The Government has released a discussion document on the “biggest shake-up of fundamental securities law in a generation”. The main act governing securities, the Securities Act, was passed in 1978 and has been in dire need of a review for some time. One proposed change of interest to the IT industry (and others) is to relax the rules on offering shares to employees. Employee share plans are often a desirable strategy for many startups. As the document notes, employee share plans:

are … used as a partial substitute for cash remuneration (especially in young, rapidly growing companies that are “cash poor”), and to foster a sense of ownership among employees and participation in the company’s management and direction.

Unfortunately, New Zealand’s existing law makes them more complex to implement than they should be, in particular for small businesses (see my post Clearing the path for employee ownership). The review will hopefully change that:

The Ministry proposes to [allow] offerings of equity and equity options to employees of all companies (listed and unlisted), up to 15% of assets or 15% of the outstanding value of securities of the same class. An additional restriction that we are considering is to require that employee share schemes are offered as part of an employment contract, and would form a single, discrete offering not integrated with any other offers. This would focus the scheme on the employment relationship and its role in remuneration rather than allowing offers to all employees for fundraising purposes.
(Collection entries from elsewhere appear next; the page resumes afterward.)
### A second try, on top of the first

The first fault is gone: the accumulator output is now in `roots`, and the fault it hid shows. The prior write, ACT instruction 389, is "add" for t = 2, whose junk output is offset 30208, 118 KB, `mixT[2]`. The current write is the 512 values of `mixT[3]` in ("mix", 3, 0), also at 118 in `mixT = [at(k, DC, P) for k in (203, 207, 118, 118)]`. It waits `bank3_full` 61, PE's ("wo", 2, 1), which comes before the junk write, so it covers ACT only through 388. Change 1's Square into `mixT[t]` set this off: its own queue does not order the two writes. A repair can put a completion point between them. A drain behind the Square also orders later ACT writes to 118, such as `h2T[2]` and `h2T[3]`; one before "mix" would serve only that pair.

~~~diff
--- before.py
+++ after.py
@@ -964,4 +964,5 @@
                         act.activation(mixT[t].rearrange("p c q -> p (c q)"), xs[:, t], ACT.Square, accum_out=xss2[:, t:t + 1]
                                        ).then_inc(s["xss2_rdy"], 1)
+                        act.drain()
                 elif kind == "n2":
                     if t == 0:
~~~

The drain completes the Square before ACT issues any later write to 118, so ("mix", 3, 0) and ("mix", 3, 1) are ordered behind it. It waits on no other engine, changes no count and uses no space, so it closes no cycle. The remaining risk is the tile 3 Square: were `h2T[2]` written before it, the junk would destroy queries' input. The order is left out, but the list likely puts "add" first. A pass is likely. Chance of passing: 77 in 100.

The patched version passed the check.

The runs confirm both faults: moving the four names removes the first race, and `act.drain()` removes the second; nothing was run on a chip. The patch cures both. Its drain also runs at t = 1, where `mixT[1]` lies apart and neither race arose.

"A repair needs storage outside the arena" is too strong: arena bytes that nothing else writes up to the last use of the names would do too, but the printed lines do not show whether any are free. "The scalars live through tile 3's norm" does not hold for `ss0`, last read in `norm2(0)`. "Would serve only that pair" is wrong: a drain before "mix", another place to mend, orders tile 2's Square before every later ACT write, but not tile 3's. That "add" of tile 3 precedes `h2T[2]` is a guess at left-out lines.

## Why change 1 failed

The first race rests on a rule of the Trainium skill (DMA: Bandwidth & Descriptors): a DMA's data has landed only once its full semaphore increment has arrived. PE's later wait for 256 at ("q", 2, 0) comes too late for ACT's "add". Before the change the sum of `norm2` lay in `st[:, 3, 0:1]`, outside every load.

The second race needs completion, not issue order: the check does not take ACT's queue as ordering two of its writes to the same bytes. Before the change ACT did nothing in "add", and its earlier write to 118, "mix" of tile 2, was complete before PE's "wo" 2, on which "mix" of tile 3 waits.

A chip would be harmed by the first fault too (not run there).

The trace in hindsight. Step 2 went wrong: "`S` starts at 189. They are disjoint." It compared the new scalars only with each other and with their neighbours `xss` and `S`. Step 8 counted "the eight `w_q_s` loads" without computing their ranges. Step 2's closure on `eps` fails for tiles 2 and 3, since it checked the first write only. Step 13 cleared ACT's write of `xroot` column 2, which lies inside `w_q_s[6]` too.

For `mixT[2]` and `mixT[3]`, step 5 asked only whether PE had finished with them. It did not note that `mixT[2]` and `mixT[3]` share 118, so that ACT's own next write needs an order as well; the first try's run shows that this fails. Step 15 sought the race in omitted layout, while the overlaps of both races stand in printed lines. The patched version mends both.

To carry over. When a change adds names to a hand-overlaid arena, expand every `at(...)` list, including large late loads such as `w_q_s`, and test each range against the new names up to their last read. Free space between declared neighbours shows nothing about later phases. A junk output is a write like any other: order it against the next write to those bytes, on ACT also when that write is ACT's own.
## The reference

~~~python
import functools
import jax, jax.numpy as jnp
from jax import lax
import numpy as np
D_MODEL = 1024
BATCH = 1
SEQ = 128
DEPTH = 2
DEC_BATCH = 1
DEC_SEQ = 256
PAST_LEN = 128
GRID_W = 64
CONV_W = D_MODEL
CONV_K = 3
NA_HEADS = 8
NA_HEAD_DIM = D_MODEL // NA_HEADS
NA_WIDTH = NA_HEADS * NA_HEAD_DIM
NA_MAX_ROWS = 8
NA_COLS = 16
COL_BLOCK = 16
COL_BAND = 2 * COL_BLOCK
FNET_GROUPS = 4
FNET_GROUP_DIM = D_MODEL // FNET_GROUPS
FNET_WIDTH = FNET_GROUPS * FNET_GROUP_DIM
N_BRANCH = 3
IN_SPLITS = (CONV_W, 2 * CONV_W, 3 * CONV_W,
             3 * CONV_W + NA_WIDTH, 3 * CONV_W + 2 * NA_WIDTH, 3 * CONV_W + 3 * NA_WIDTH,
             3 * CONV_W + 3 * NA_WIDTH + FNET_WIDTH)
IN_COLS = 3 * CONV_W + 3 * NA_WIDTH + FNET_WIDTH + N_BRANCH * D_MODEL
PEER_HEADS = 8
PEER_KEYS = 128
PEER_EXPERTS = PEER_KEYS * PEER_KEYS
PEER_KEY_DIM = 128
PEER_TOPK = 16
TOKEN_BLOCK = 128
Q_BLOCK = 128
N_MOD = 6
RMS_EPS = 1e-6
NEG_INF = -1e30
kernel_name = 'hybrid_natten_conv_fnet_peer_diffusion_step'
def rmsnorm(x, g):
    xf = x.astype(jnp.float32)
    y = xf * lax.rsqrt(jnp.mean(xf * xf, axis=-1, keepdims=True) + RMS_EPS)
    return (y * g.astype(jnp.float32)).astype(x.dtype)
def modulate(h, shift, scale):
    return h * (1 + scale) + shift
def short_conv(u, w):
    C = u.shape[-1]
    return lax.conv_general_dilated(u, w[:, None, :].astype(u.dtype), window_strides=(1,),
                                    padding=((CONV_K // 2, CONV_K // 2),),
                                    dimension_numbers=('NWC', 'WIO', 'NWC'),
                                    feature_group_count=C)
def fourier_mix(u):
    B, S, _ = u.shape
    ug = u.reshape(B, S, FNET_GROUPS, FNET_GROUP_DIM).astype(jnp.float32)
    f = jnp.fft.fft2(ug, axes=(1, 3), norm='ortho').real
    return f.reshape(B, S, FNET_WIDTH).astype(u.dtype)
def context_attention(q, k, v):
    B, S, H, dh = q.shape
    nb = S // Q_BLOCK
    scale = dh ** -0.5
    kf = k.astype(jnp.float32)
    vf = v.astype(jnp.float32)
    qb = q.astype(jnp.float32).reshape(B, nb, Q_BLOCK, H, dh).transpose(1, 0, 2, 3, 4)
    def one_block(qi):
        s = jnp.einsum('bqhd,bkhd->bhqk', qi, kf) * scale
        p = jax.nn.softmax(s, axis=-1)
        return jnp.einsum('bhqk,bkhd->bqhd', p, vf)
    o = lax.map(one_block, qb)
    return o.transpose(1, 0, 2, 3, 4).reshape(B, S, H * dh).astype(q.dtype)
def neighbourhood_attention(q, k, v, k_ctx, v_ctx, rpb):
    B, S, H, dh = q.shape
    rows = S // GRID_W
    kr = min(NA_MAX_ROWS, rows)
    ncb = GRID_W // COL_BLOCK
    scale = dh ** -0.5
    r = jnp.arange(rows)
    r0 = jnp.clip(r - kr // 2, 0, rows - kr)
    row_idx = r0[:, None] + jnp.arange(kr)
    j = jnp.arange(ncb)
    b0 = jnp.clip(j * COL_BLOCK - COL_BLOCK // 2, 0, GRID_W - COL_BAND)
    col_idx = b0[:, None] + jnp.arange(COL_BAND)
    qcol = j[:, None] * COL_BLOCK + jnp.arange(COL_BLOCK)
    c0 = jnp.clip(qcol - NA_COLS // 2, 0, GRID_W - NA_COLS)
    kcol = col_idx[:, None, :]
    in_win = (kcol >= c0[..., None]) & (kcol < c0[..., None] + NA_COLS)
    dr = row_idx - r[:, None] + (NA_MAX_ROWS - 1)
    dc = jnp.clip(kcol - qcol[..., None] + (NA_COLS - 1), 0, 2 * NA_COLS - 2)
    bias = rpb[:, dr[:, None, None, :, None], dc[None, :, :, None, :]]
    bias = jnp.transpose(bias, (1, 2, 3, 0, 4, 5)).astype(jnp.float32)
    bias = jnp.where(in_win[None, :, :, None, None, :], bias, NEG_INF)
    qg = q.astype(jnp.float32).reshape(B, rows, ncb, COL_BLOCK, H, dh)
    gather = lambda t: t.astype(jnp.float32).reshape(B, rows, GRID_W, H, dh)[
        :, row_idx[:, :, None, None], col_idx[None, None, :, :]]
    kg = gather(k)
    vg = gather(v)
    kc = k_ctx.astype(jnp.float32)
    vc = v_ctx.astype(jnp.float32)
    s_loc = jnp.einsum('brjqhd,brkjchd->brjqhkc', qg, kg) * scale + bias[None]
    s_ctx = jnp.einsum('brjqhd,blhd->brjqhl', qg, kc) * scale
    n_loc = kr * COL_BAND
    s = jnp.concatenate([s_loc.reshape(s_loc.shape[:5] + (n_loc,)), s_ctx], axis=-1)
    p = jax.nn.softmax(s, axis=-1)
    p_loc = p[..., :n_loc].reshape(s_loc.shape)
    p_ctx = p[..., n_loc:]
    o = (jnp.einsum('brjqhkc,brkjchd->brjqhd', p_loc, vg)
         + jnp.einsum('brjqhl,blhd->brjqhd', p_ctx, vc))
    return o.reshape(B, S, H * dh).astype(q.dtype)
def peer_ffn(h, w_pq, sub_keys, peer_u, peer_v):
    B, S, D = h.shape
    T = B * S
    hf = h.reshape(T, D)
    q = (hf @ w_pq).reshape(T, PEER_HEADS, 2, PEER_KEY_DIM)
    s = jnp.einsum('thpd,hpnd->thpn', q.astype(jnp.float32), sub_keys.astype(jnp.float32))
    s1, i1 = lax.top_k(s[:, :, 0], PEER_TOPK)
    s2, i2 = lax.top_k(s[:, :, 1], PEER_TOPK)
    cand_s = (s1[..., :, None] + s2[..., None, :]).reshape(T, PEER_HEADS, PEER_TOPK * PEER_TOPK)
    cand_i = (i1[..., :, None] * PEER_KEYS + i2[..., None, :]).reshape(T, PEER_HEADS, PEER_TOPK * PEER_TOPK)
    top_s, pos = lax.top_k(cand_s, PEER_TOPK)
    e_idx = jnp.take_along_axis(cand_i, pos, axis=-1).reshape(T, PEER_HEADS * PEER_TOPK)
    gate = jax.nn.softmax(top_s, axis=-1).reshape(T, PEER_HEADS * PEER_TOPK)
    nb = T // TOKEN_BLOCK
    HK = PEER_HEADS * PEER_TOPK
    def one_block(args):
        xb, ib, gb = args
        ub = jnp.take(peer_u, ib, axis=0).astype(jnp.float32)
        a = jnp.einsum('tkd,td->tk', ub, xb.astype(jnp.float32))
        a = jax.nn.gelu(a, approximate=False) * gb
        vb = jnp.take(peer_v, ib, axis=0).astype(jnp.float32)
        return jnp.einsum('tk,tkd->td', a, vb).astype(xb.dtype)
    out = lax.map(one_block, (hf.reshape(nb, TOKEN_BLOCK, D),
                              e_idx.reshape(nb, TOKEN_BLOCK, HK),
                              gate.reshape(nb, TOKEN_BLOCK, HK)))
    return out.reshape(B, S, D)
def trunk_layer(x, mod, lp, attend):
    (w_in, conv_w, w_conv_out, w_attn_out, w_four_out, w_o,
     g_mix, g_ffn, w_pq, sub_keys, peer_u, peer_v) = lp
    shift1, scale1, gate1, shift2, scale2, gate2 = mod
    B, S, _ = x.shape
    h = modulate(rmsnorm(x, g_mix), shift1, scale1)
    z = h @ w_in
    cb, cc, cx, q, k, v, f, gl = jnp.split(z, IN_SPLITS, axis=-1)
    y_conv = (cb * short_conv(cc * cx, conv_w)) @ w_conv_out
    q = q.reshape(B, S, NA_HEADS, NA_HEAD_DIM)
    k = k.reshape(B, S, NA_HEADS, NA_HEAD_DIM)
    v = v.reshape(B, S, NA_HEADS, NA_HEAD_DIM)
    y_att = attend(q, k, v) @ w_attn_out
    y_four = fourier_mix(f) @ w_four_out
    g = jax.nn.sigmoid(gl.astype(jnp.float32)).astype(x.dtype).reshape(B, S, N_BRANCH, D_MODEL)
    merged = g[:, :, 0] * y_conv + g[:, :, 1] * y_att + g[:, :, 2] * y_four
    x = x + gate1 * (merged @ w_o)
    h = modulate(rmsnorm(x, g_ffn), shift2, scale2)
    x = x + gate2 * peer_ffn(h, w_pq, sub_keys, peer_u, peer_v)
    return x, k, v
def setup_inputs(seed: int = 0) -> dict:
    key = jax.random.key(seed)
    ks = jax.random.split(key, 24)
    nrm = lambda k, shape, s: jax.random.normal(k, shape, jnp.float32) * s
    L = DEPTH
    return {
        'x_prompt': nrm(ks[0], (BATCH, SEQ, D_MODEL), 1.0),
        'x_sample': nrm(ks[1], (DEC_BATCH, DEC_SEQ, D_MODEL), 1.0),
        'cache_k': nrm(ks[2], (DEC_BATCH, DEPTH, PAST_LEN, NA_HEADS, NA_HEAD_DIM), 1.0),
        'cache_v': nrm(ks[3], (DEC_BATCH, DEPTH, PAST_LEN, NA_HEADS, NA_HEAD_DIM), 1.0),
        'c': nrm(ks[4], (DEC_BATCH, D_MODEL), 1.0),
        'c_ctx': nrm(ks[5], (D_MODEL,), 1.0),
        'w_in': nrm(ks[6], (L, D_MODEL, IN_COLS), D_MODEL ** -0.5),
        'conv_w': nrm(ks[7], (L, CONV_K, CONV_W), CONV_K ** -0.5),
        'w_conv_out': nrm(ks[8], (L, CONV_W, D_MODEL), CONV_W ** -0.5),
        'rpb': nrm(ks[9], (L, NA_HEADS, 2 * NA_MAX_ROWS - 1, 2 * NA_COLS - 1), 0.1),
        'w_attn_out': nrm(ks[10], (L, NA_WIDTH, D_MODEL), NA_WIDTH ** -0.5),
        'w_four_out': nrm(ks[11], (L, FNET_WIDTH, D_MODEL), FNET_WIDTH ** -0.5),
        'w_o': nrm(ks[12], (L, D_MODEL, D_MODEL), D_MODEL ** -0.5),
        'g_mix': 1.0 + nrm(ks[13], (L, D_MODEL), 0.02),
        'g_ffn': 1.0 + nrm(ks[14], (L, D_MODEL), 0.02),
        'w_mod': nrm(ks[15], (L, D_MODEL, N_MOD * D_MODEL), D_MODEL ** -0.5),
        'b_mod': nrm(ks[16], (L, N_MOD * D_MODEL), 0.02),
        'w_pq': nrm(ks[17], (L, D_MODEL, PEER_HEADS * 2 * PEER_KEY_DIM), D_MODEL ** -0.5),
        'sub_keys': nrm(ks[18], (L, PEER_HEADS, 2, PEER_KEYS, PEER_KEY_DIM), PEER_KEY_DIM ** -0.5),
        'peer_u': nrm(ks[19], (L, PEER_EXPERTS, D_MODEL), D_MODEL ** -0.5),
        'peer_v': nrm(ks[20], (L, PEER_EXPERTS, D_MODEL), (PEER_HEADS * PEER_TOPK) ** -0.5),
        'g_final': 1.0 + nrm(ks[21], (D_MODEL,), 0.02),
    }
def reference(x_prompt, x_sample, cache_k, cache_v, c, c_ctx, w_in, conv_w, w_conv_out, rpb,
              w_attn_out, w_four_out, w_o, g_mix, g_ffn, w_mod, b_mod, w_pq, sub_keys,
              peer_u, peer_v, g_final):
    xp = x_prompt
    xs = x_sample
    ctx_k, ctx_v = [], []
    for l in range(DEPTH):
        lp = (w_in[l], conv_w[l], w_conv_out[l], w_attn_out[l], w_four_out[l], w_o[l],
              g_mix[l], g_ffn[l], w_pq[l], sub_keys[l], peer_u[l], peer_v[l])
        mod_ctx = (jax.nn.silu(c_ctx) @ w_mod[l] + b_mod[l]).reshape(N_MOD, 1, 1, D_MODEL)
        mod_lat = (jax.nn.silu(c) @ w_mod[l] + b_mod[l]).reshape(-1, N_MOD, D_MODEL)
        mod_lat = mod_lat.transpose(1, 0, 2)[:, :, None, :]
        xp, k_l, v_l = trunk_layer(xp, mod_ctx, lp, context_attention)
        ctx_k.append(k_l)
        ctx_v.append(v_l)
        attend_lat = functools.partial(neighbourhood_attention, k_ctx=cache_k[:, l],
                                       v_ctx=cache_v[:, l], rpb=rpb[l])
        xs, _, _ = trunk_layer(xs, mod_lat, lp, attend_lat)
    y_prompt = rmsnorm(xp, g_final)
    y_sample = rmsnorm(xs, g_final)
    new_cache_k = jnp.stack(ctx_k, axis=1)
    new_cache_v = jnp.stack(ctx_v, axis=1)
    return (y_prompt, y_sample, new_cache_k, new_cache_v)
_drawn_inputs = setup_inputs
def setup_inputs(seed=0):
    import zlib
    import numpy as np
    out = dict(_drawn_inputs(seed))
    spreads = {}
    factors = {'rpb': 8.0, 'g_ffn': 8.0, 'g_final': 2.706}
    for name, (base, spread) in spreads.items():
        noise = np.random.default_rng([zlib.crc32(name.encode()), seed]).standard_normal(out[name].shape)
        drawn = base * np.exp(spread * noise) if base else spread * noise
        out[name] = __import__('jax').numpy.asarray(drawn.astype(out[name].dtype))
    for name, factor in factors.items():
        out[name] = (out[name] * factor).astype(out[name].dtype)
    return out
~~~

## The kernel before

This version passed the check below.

This would be a big improvement on the current regime. In my view, the restrictions on employee share schemes should be minimal. The idea of linking share schemes to employment contracts, while potentially slightly more onerous for employers, is a sensible way of providing protection for employees. Generally, people working for a company will have a better impression of its prospects and whether or not it is “dodgy” than the public. If they are offered the opportunity, and make an informed decision to invest, the law should avoid putting roadblocks in their way.

Peer-to-peer lending

The review will also look at peer-to-peer lending. The discussion document outlines the problem:

The Ministry is told that [peer-to-peer lending] services are not practical in New Zealand because the borrower is an “issuer” for the purposes of the Securities Act and Financial Reporting Act. The Securities Act states that for a debt security the issuer is “the person on whose behalf any money paid in consideration of the allotment of the security is received”. The borrower, usually a private individual receiving a relatively small sum of money, would have to register a prospectus, produce an investment statement, and file annual audited financial reports.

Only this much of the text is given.